▶ [PROBLEM DETAILS] From the line with "pool.indirect_dma_start(gath[0:m, k, j" down to the final line of the records below, retype everything exactly and leave out the rest.

▶ [DATA SECTION]
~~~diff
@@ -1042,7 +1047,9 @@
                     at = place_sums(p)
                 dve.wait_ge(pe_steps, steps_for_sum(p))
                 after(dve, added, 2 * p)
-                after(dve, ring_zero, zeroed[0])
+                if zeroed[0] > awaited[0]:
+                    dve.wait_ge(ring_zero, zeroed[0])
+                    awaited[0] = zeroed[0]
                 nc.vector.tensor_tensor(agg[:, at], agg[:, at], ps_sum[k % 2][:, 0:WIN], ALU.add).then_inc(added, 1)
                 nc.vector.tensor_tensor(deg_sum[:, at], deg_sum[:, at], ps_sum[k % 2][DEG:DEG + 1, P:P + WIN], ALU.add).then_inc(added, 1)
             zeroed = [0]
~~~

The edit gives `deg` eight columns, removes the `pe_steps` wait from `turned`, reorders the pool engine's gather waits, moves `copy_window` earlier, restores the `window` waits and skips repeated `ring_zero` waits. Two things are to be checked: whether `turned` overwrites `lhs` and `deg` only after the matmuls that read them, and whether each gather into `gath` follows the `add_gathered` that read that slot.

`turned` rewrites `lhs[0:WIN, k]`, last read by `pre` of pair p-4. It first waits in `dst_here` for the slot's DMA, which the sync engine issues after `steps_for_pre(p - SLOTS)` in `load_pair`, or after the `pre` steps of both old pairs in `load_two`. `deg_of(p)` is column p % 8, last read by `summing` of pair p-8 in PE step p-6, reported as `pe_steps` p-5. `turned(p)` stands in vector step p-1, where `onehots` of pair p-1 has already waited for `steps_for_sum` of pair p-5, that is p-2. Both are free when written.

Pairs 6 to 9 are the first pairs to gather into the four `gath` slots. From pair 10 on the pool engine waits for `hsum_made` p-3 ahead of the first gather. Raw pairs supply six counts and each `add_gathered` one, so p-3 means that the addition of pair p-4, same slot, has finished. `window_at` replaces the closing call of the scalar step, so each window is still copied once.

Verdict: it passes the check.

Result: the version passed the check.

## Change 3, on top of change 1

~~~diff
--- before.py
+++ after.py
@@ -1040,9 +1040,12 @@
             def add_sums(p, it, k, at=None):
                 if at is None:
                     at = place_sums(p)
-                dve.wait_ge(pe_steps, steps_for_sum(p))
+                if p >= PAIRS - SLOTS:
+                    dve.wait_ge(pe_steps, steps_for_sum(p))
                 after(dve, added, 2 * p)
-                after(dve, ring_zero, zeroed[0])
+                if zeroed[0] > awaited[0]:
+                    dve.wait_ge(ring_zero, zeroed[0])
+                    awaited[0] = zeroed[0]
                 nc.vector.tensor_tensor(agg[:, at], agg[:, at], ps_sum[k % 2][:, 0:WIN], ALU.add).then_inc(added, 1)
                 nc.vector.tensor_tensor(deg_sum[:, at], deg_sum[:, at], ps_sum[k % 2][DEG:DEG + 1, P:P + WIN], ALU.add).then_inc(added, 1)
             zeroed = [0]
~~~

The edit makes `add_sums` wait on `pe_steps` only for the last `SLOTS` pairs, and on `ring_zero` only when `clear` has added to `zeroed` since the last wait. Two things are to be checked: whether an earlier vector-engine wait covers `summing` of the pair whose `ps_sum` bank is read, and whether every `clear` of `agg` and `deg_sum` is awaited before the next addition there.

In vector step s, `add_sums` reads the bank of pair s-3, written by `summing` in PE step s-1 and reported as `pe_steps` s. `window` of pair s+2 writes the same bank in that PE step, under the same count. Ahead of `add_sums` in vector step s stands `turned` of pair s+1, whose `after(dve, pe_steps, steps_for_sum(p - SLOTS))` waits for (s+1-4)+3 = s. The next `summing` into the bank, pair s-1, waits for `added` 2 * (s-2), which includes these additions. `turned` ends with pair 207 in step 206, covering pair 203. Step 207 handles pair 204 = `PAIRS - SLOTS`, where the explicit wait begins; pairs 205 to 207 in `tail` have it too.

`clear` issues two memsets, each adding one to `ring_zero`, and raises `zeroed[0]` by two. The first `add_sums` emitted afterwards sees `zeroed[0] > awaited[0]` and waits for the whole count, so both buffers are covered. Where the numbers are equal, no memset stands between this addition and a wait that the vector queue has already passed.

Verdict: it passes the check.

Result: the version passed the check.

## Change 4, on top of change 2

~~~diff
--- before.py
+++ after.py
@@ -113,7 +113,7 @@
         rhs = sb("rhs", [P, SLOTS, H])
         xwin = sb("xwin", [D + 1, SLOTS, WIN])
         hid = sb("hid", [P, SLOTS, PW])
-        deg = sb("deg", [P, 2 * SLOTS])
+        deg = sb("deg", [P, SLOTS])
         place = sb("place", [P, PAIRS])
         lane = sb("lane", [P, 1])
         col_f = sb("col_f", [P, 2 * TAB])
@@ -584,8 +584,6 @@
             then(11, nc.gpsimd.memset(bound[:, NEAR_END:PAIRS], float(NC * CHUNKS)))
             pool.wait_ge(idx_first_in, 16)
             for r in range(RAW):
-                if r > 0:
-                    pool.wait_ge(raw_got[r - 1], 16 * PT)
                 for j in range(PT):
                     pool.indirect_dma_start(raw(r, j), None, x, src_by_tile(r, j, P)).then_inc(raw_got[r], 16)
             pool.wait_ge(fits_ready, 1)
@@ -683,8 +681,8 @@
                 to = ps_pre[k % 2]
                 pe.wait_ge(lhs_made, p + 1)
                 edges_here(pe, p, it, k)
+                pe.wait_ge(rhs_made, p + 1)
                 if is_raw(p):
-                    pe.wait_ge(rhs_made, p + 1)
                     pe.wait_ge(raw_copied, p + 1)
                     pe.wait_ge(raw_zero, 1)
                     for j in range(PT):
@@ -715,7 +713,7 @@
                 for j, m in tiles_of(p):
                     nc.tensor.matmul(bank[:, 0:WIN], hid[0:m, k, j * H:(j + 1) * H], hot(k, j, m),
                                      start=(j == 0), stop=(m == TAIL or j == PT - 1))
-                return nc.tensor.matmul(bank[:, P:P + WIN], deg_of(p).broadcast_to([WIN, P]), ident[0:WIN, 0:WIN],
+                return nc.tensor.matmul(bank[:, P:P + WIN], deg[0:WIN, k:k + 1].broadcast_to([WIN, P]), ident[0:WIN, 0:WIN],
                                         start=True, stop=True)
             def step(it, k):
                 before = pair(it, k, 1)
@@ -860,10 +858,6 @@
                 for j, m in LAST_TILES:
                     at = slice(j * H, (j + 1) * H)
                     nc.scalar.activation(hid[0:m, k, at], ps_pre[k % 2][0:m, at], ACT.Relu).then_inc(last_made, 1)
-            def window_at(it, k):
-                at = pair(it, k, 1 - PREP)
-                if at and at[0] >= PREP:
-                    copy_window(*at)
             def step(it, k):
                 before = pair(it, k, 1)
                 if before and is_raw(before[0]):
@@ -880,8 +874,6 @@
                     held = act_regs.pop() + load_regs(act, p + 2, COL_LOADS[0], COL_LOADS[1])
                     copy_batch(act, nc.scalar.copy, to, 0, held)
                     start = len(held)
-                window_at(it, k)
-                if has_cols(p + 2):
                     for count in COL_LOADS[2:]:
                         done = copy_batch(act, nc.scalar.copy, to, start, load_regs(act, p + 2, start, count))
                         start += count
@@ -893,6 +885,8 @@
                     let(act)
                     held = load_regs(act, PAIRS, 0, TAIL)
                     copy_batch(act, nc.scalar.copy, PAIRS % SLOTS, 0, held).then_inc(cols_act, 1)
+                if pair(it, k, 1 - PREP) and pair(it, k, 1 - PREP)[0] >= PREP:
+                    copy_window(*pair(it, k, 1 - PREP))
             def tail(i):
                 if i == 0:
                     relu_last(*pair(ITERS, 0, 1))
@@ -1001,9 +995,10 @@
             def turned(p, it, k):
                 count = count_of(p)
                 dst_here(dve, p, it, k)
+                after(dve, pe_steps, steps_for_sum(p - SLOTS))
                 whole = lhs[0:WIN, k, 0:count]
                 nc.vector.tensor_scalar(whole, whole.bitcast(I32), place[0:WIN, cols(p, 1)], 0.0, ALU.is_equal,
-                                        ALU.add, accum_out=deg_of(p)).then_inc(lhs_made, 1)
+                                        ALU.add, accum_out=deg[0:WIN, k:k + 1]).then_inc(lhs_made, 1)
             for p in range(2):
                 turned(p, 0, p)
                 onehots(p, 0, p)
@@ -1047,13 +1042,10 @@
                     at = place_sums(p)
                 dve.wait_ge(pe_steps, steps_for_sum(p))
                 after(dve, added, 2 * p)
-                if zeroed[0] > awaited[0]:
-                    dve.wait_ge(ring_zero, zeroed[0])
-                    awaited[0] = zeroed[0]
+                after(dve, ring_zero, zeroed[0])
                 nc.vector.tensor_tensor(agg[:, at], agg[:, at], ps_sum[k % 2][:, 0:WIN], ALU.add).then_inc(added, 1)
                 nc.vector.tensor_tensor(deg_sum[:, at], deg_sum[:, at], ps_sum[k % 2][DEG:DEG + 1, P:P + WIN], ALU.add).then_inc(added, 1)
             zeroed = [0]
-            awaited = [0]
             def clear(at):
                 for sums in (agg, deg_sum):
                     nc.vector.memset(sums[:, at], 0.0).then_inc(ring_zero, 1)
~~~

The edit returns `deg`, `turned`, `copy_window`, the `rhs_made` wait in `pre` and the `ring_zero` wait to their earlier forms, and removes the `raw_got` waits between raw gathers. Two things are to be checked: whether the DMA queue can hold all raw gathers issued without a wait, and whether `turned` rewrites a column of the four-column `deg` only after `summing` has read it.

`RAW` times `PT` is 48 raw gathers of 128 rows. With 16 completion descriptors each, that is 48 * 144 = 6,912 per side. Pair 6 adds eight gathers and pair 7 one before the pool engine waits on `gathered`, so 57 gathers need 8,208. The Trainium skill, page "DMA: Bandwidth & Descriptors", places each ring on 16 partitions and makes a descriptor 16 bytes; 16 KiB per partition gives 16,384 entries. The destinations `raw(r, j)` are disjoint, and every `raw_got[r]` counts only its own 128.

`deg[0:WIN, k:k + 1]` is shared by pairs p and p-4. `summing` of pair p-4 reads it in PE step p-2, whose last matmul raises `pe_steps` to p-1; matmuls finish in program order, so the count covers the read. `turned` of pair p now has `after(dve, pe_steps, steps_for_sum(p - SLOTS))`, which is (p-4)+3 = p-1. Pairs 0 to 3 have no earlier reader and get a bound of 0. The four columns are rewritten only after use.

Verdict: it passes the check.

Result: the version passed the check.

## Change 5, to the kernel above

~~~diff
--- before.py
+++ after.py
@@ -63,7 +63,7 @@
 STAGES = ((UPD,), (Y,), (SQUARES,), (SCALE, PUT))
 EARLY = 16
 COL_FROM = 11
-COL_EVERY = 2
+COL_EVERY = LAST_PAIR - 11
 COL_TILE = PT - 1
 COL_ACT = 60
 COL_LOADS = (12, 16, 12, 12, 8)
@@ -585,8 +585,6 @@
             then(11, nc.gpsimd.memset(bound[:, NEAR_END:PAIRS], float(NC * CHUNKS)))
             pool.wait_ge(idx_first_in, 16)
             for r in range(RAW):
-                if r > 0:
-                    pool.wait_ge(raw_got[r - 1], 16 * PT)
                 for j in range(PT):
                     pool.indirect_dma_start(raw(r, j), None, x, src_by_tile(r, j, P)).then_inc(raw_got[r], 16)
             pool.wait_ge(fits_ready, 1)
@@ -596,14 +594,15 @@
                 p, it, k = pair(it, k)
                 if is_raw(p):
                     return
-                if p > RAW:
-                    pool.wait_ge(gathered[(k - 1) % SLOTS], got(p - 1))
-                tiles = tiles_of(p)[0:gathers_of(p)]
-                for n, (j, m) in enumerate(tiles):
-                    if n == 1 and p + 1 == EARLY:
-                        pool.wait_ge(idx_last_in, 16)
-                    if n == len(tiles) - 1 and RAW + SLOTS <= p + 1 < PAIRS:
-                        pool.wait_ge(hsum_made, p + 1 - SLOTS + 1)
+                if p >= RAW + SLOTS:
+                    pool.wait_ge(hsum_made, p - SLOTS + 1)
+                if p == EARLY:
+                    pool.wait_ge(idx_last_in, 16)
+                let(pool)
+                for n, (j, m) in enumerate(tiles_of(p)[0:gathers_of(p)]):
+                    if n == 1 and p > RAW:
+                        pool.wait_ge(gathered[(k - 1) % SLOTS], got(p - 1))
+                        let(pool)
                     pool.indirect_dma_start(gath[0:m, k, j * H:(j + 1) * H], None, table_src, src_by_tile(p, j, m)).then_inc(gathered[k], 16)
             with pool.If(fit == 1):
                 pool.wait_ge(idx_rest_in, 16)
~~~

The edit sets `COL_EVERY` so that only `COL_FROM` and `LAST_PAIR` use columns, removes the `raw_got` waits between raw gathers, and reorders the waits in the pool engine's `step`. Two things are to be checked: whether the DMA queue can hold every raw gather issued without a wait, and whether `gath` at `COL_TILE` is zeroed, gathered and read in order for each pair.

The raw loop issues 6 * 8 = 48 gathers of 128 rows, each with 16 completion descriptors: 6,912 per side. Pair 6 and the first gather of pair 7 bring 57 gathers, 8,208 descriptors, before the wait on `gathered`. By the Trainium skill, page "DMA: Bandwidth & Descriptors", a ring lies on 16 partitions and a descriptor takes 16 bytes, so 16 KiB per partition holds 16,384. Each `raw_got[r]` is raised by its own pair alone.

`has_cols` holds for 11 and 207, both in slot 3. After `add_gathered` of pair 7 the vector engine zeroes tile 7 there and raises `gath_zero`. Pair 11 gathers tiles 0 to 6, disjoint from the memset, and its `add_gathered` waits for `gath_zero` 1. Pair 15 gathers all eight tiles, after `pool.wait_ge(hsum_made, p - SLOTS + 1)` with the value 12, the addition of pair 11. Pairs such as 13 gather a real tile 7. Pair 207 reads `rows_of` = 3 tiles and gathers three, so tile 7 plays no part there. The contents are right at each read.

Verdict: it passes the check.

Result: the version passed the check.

▶ [YOUR RESPONSE]
                     pool.indirect_dma_start(gath[0:m, k, j * H:(j + 1) * H], None, table_src, src_by_tile(p, j, m)).then_inc(gathered[k], 16)
             with pool.If(fit == 1):
                 pool.wait_ge(idx_rest_in, 16)
~~~

The edit sets `COL_EVERY` so that only `COL_FROM` and `LAST_PAIR` use columns, removes the `raw_got` waits between raw gathers, and reorders the waits in the pool engine's `step`. Two things are to be checked: whether the DMA queue can hold every raw gather issued without a wait, and whether `gath` at `COL_TILE` is zeroed, gathered and read in order for each pair.

The raw loop issues 6 * 8 = 48 gathers of 128 rows, each with 16 completion descriptors: 6,912 per side. Pair 6 and the first gather of pair 7 bring 57 gathers, 8,208 descriptors, before the wait on `gathered`. By the Trainium skill, page "DMA: Bandwidth & Descriptors", a ring lies on 16 partitions and a descriptor takes 16 bytes, so 16 KiB per partition holds 16,384. Each `raw_got[r]` is raised by its own pair alone.

`has_cols` holds for 11 and 207, both in slot 3. After `add_gathered` of pair 7 the vector engine zeroes tile 7 there and raises `gath_zero`. Pair 11 gathers tiles 0 to 6, disjoint from the memset, and its `add_gathered` waits for `gath_zero` 1. Pair 15 gathers all eight tiles, after `pool.wait_ge(hsum_made, p - SLOTS + 1)` with the value 12, the addition of pair 11. Pairs such as 13 gather a real tile 7. Pair 207 reads `rows_of` = 3 tiles and gathers three, so tile 7 plays no part there. The contents are right at each read.

Verdict: it passes the check.

Result: the version passed the check.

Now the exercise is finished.